Adolescentes se destacam em clubes e seleções nacionais, mas precisam de suporte para lidar com exigência extrema e expectativas elevadas em relação a corpos e mentes em desenvolvimento
Lamine Yamal lidera a seleção espanhola aos 16 anos, e Endrick salva o Brasil com seus gols aos 17. Kobbie Mainoo, aos 18, deslumbra a Inglaterra. De exceção no futebol a quase norma, a crescente chegada de adolescentes talentosos à elite levanta questões sobre como gerir e desenvolver talentos cada vez mais jovens.
— Tudo aconteceu muito rápido e chegou um momento em que não havia espaço para mais coisas na minha cabeça... Estrear-me, marcar golos, ter protagonismo na equipa principal, chamar a atenção para a equipa sénior... Também muito se esperava de mim e de mim. Eu era uma criança — disse o ex-jogador Bojan Krkic esta semana em entrevista ao jornal El Mundo.
Considerado um prodígio do esporte, o ex-atacante estreou pelo Barcelona aos 16 anos, em 2007. Comparado à época com Lionel Messi, sua carreira se anunciava meteórica, mas parou em ataques de ansiedade que lhe acompanharam a partir do salto ao estrelato. Hoje aposentado, com 33 anos, ele descreve a trajetória no livro "Controlar o incontrolável".
Há quase duas décadas, a promoção do adolescente para o profissionalismo era um campo reservado aos escolhidos. Dos poucos que surgiram, apenas alguns tiveram uma carreira que correspondeu às excessivas expectativas.
'Mantenha os pés no chão'
Por outro lado, nos últimos anos, o talento cada vez mais jovem se proliferou, com rapazes capazes de desempenhar um grande papel em clubes e seleções nacionais.
A recém-concluída janela internacional consagrou Yamal (Barcelona), Endrick (Palmeiras, contratado pelo Real Madrid) e Mainoo (Manchester United), mas também serviu para que outro talento do Barça estreasse pela Espanha, Pau Cubarsí, de 17 anos.No meio-campo da seleção francesa, brilhou também a pérola do PSG Warren Zaire-Emery, que acaba de completar 18 anos.

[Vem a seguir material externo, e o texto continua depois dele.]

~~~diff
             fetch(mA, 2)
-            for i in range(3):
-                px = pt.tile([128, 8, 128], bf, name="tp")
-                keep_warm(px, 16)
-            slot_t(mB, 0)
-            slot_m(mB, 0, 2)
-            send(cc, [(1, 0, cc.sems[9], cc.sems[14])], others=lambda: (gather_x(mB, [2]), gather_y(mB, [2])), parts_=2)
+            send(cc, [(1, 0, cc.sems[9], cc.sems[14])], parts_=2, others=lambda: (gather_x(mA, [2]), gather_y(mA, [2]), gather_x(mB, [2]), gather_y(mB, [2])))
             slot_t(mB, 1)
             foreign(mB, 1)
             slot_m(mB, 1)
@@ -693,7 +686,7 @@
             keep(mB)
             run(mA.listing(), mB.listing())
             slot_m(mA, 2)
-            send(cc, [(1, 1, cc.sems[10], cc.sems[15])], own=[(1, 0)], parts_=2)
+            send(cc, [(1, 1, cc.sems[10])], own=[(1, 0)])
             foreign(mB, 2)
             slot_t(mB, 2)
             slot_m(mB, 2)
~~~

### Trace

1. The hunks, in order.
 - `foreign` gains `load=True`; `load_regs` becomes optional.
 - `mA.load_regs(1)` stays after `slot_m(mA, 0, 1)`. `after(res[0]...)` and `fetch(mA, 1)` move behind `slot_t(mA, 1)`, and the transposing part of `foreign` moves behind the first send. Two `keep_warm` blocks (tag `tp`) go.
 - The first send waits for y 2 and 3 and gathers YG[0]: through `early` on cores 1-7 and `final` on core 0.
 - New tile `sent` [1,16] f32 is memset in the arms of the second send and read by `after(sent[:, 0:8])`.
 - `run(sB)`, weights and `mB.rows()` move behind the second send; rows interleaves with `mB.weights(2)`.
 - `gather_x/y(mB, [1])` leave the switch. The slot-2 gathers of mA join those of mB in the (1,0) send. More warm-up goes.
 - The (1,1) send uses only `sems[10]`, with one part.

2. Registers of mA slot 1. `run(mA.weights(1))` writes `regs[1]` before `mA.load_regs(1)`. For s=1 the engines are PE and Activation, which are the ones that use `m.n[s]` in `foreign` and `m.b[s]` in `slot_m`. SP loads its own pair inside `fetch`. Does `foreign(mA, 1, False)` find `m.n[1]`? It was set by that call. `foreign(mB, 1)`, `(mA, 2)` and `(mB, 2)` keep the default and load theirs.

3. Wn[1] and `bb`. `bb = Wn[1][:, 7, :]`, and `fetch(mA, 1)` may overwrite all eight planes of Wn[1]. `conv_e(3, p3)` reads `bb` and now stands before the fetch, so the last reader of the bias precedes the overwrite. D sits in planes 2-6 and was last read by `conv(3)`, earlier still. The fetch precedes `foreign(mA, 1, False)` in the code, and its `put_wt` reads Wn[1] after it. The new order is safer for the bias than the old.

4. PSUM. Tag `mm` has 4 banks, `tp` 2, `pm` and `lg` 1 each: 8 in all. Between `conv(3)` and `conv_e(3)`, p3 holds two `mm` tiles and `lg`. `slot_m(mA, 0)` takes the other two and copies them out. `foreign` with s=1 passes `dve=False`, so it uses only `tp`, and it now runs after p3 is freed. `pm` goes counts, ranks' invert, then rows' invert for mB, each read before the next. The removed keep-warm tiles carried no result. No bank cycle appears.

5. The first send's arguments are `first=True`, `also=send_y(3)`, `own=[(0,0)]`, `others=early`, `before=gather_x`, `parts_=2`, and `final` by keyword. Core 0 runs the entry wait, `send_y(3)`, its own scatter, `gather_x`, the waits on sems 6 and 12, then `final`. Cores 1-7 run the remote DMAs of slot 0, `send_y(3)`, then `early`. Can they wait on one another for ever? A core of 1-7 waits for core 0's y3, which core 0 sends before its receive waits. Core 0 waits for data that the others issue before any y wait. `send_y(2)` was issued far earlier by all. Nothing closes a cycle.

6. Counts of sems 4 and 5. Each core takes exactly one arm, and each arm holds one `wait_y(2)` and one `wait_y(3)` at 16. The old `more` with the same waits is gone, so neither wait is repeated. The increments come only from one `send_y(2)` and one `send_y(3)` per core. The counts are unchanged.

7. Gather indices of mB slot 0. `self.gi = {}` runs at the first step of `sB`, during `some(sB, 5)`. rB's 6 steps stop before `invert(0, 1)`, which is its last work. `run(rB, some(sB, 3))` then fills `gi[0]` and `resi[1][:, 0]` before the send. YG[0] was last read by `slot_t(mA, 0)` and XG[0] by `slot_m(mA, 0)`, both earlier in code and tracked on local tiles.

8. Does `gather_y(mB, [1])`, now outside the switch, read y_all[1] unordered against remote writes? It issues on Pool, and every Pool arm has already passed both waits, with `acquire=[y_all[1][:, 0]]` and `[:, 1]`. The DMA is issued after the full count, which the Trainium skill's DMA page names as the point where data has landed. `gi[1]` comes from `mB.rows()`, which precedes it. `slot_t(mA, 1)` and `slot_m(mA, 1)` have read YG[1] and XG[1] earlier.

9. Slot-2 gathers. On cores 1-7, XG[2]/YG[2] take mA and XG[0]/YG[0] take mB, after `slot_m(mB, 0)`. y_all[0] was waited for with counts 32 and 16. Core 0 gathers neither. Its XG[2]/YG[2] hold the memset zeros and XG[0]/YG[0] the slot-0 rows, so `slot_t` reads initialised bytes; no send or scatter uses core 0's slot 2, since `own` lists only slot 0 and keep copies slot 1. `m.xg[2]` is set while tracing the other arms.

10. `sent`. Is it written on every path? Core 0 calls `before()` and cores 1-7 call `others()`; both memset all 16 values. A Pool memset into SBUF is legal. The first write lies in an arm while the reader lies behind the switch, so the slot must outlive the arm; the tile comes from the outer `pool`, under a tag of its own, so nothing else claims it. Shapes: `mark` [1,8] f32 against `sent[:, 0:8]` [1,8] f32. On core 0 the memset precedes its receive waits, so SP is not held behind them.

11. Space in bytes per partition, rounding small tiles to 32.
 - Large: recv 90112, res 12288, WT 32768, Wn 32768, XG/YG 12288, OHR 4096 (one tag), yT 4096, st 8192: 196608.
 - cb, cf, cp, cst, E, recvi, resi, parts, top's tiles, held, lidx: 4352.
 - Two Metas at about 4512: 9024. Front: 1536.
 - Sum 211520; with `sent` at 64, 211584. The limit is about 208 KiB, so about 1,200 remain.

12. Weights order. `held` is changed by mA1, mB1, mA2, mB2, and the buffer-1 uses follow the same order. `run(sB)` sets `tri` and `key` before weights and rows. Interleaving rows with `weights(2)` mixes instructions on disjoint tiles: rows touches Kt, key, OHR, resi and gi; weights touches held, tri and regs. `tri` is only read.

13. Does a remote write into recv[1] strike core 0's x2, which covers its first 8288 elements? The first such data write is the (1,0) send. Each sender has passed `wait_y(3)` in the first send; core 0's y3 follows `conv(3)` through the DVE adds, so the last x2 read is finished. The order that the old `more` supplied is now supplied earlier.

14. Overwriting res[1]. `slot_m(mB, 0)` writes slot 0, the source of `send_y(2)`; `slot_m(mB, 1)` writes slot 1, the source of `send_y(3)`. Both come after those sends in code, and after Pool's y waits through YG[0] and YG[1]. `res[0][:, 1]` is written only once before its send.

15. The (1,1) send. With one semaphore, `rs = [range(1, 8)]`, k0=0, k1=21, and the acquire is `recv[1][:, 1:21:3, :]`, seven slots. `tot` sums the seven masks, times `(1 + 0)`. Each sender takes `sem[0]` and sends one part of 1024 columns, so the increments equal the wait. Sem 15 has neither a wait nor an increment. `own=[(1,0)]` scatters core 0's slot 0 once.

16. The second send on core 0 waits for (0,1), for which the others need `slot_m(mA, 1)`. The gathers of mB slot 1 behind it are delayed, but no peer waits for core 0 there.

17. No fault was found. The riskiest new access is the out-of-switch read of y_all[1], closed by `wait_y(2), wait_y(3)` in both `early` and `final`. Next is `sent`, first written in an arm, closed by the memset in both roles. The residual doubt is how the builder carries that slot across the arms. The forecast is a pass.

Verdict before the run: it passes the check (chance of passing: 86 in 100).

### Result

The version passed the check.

Como um garoto lida fisicamente com a competição num mundo de homens? O que passa na cabeça de um garoto que combina o Ensino Médio com a fama mundial?
— Nessas idades o jogador tem que ter formação psicológica, obter ferramentas que o ajudem a enfrentar a pressão, o estresse e as grandes expectativas — disse à AFP José Pedrosa “Galán”, jogador profissional e psicólogo do esporte. — Tem que haver um equilíbrio entre a sua vida esportiva e pessoal. A família é fundamental. Os pais têm de manter os pés no chão e criar um ambiente estável e normal para ele.
Devido às emergências financeiras do clube, que teve de deixar sair até Lionel Messi, o Barcelona optou assumidamente pela juventude nos últimos anos, mas sacrificou a saúde dos seus talentos. As suas três maiores promessas dos últimos cinco anos – Ansu Fati, Pedri e Gavi – tiveram as suas carreiras bloqueadas por problemas físicos.
Ansu Fati, que se estreou aos 16 anos na equipe principal do Barça, herdou o número 10 de Messi, mas grandes expectativas coexistiram com repetidas lesões que o deixaram sem confiança. Aos 20 anos, está emprestado ao Brighton, pelo qual marcou apenas quatro gols nesta temporada.
Fati foi para Messi o que Pedri foi para Iniesta. Desembarcou no Barcelona em 2020 vindo do Las Palmas e, naquela temporada, aos 18 anos, disputou de tudo, inclusive os Jogos de Tóquio com a Espanha em 2021. Desde então, tem problemas musculares. No início de março, deixou o campo de San Mamés aos prantos após nova lesão.
A situação é semelhante para Gavi, o guerreiro do meio-campo do Barça. Em 2021, com apenas 17 anos, tornou-se indispensável tanto na sua equipe quanto em La Roja. Três anos sem trégua foram subitamente interrompidos em novembro pela ruptura do ligamento cruzado anterior do joelho direito. Deu adeus à temporada.
São jovens prodigiosos, mas também exigidos ao extremo, com expectativas elevadas em relação a corpos e mentes em desenvolvimento.
— É necessário um trabalho de apoio, orientação e gestão emocional para que o jogador de futebol desenvolva uma identidade que não esteja ligada apenas ao seu desempenho esportivo — destaca Galán, que treinou no Atlético de Madrid e jogou em 14 países durante a sua carreira.